### Information shown
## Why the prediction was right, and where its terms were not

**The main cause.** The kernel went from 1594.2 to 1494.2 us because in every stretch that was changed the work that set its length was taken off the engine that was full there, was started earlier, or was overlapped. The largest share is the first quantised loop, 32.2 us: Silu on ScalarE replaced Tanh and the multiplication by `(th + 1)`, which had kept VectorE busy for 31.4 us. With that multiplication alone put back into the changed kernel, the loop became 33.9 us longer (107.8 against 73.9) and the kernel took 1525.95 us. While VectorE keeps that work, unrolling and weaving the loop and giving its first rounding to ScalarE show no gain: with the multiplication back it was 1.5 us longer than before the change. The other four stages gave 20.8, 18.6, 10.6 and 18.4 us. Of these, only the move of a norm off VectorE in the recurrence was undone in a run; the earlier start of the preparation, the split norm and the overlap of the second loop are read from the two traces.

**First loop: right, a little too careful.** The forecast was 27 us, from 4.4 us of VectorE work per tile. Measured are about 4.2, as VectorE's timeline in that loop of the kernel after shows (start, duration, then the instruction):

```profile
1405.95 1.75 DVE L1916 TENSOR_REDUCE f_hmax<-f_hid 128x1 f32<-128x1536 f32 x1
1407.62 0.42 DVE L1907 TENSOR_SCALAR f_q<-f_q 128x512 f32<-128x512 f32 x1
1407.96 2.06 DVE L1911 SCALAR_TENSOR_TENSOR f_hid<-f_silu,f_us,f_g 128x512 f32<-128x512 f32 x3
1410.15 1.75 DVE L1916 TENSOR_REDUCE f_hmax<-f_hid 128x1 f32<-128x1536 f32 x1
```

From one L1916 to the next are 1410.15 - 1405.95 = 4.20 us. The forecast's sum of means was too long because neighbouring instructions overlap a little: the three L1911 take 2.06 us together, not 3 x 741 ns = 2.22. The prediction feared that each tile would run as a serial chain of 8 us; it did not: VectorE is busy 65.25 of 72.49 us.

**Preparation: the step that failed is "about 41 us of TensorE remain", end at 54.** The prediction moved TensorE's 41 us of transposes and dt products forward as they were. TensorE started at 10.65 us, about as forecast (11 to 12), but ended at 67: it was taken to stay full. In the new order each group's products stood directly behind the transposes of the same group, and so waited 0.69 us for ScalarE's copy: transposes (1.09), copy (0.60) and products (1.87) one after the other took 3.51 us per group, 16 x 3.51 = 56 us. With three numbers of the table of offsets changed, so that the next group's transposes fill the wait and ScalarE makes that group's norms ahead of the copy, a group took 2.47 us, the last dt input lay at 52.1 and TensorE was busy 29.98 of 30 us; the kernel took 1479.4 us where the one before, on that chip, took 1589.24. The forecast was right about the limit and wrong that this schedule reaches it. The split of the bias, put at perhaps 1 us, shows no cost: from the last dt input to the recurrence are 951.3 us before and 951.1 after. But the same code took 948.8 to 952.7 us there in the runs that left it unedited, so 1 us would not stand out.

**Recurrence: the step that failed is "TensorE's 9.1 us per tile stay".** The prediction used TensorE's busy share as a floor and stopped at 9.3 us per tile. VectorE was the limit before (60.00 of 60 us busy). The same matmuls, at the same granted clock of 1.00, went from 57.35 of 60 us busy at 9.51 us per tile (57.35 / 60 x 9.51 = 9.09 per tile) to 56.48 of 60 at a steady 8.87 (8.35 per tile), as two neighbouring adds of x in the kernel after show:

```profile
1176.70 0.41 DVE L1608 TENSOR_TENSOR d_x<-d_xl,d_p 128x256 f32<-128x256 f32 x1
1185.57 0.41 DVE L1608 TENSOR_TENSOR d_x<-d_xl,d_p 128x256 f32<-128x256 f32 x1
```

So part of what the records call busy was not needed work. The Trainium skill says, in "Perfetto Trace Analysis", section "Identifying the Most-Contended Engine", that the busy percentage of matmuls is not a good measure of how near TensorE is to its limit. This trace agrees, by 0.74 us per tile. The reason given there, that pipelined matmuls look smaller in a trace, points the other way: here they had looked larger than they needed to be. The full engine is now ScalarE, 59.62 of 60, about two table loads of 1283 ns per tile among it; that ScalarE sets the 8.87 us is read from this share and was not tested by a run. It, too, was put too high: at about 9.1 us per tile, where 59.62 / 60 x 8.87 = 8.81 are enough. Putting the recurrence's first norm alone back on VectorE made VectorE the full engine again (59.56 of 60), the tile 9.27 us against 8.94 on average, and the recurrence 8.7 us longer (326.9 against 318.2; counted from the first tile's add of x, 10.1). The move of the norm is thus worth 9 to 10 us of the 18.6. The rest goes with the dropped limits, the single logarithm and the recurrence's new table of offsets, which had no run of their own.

...

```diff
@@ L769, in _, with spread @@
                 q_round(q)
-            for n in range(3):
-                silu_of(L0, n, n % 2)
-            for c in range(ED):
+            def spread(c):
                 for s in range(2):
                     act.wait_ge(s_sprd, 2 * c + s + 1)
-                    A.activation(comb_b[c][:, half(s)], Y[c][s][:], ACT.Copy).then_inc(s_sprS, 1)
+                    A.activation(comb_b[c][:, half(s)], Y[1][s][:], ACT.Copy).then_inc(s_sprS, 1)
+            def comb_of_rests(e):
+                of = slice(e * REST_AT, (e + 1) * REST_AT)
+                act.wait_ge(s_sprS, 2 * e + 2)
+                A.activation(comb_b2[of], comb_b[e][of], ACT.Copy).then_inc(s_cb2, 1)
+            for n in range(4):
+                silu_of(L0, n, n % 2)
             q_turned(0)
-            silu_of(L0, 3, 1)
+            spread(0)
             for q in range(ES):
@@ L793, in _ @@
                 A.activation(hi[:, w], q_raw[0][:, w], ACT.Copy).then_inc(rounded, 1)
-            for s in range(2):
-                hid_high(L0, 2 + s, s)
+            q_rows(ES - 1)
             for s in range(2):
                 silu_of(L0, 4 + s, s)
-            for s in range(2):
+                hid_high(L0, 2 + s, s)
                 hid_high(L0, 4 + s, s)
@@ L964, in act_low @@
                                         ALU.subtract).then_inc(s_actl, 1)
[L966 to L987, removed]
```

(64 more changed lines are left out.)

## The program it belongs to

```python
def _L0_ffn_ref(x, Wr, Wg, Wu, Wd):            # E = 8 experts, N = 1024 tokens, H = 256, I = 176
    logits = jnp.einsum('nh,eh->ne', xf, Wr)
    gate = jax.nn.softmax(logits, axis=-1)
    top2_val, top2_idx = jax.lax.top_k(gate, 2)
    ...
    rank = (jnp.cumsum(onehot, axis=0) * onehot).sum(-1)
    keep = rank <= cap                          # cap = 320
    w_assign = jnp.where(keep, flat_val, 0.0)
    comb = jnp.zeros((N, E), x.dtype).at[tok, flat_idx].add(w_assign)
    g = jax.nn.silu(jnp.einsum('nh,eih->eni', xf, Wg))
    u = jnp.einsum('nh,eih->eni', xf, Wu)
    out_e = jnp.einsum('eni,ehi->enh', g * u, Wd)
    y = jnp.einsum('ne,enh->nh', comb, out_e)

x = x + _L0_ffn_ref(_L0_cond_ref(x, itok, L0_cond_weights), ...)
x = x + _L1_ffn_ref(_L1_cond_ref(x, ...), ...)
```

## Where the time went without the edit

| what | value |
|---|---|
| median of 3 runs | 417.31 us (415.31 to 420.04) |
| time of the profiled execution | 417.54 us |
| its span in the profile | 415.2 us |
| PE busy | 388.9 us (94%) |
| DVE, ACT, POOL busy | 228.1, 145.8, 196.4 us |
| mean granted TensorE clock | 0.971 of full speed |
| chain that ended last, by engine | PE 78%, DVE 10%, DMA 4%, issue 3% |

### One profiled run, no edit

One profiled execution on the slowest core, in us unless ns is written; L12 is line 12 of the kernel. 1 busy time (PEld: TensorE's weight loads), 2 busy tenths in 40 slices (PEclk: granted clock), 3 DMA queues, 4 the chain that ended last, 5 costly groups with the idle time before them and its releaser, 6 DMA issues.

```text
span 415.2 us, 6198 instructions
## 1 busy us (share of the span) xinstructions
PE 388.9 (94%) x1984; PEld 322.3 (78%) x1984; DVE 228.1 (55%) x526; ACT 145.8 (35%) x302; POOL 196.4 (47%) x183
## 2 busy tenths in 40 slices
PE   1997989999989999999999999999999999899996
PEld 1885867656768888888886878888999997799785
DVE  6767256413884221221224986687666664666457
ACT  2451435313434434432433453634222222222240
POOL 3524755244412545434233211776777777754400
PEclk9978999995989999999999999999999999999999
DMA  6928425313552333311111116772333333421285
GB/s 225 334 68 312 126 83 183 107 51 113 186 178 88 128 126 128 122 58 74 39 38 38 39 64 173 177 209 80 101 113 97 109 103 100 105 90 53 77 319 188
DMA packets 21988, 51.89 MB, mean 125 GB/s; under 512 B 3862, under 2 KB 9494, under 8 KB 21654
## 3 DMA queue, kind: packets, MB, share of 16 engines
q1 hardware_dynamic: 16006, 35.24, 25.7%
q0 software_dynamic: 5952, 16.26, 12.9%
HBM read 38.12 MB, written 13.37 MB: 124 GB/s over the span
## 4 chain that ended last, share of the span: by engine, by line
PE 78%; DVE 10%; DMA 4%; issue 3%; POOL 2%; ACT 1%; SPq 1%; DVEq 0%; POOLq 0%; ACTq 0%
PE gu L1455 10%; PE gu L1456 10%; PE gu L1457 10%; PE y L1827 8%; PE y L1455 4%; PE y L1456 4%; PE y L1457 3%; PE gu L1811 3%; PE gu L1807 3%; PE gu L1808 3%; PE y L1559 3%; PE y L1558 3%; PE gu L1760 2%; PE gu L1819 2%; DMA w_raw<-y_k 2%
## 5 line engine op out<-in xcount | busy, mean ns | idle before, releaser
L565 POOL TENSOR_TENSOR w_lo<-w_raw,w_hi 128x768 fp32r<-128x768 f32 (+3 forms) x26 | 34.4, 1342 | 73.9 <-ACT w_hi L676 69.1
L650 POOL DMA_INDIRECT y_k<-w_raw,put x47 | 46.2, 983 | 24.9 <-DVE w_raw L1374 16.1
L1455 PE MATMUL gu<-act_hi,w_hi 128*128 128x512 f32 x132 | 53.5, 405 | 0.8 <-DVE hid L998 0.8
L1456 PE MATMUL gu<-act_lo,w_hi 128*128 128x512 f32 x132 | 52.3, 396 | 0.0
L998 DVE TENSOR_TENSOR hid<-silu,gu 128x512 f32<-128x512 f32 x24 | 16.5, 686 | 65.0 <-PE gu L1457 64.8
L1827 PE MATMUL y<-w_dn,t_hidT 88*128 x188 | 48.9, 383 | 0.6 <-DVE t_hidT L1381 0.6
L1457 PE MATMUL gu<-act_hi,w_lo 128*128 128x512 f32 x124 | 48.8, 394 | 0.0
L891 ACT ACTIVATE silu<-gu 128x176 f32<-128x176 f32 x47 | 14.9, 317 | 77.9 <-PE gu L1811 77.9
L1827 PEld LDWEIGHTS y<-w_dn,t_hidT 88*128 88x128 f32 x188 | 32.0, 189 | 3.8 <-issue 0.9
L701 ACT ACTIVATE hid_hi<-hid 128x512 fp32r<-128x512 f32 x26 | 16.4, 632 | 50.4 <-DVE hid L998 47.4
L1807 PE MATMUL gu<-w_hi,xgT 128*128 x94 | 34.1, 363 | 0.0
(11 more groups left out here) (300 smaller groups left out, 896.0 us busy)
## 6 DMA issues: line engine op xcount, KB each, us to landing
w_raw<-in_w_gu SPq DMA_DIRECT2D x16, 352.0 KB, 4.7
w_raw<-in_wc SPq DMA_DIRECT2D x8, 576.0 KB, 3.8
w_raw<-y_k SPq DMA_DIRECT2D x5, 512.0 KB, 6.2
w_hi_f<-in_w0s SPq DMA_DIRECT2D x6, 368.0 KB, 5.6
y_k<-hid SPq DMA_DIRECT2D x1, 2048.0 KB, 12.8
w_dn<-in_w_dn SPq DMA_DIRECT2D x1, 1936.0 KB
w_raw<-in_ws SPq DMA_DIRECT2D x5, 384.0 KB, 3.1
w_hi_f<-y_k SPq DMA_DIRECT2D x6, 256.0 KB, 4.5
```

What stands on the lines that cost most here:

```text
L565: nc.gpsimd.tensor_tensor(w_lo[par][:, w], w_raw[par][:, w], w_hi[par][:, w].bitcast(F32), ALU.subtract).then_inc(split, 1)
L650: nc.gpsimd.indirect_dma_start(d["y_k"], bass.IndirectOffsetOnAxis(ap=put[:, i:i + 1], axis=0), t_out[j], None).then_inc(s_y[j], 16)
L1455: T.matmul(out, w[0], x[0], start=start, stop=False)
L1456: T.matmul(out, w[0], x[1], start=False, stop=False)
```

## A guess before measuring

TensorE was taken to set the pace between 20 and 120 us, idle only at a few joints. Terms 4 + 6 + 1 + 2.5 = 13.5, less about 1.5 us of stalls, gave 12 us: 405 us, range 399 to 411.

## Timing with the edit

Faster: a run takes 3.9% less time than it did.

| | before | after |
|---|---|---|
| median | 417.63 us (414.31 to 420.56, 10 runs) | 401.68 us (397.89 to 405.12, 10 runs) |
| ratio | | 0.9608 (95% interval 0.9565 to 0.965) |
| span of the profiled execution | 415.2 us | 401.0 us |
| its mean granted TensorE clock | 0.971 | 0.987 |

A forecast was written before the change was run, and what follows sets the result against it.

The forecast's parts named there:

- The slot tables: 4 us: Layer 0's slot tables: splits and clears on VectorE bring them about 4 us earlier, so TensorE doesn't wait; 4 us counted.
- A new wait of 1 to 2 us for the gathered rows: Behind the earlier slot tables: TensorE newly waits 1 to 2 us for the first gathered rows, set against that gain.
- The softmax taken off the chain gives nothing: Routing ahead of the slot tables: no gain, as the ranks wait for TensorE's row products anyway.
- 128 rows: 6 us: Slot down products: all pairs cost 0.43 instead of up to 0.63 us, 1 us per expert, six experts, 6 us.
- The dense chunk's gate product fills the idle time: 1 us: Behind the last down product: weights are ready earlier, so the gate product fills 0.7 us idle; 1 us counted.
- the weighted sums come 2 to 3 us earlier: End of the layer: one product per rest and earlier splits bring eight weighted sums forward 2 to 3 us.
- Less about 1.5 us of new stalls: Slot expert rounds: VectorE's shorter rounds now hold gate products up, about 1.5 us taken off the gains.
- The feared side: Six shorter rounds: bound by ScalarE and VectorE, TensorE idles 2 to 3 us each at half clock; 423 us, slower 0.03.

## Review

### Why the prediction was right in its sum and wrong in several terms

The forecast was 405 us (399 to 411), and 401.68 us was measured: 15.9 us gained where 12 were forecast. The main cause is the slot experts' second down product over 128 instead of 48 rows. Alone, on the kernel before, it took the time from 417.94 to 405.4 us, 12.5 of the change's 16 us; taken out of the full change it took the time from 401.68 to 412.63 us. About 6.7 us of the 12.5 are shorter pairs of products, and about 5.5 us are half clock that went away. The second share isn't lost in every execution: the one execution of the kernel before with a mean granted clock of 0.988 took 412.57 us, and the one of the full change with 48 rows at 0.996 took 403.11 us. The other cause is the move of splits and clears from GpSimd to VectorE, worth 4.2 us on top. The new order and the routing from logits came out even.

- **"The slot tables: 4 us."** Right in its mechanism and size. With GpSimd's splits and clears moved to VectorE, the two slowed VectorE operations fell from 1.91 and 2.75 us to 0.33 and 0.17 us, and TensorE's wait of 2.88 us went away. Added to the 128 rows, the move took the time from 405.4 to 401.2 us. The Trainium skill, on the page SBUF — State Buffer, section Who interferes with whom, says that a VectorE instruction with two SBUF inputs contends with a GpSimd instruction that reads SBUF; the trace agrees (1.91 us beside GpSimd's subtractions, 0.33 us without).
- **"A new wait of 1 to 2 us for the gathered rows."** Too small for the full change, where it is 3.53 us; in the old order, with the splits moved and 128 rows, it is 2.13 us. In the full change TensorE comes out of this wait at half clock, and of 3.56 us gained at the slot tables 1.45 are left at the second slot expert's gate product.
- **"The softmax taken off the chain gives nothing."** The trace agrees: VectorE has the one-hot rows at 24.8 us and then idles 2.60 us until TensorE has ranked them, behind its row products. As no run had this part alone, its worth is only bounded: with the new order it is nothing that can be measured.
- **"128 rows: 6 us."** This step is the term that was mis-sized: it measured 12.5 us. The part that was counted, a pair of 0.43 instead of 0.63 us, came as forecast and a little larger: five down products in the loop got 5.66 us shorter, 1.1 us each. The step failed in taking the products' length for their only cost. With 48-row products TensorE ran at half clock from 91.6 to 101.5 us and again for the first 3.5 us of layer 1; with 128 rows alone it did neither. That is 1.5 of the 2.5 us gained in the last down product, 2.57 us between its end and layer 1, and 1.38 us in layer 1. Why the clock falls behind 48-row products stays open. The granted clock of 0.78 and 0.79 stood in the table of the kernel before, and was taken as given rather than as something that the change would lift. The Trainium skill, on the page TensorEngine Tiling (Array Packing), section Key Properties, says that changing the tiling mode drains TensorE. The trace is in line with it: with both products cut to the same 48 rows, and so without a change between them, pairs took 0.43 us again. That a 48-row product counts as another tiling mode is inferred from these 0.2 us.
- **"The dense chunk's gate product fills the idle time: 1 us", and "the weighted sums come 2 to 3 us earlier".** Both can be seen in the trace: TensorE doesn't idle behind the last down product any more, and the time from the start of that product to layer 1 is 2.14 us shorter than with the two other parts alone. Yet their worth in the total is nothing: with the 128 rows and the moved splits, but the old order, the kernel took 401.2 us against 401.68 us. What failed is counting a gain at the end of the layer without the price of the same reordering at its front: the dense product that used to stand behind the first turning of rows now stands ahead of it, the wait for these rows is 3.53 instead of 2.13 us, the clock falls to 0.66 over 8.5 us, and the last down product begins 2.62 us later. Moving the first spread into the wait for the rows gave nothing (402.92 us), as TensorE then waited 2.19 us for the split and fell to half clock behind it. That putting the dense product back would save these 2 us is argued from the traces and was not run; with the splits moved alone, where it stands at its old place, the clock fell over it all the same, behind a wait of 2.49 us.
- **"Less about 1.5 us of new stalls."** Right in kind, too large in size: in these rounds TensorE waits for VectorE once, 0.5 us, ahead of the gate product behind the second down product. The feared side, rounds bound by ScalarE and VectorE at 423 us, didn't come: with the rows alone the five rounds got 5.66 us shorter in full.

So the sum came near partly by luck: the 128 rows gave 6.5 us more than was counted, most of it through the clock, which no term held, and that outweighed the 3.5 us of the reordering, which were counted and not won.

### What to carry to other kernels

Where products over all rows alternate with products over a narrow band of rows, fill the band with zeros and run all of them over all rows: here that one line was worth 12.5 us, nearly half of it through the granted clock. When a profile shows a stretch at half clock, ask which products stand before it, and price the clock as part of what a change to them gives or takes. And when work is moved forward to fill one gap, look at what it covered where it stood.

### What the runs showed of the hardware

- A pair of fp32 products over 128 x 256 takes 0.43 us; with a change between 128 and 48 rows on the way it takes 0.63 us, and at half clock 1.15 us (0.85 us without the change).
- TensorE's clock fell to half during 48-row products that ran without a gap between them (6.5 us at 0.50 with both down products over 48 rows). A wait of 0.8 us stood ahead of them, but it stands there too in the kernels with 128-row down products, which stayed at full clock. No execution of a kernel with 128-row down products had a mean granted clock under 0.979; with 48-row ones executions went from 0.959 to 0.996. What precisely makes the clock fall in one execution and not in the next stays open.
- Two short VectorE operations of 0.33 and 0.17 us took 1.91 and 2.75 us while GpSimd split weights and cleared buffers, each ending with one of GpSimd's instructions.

### Your task
Determine how many lines in the data include "span", and let the answer be that number alone.

### Task result
6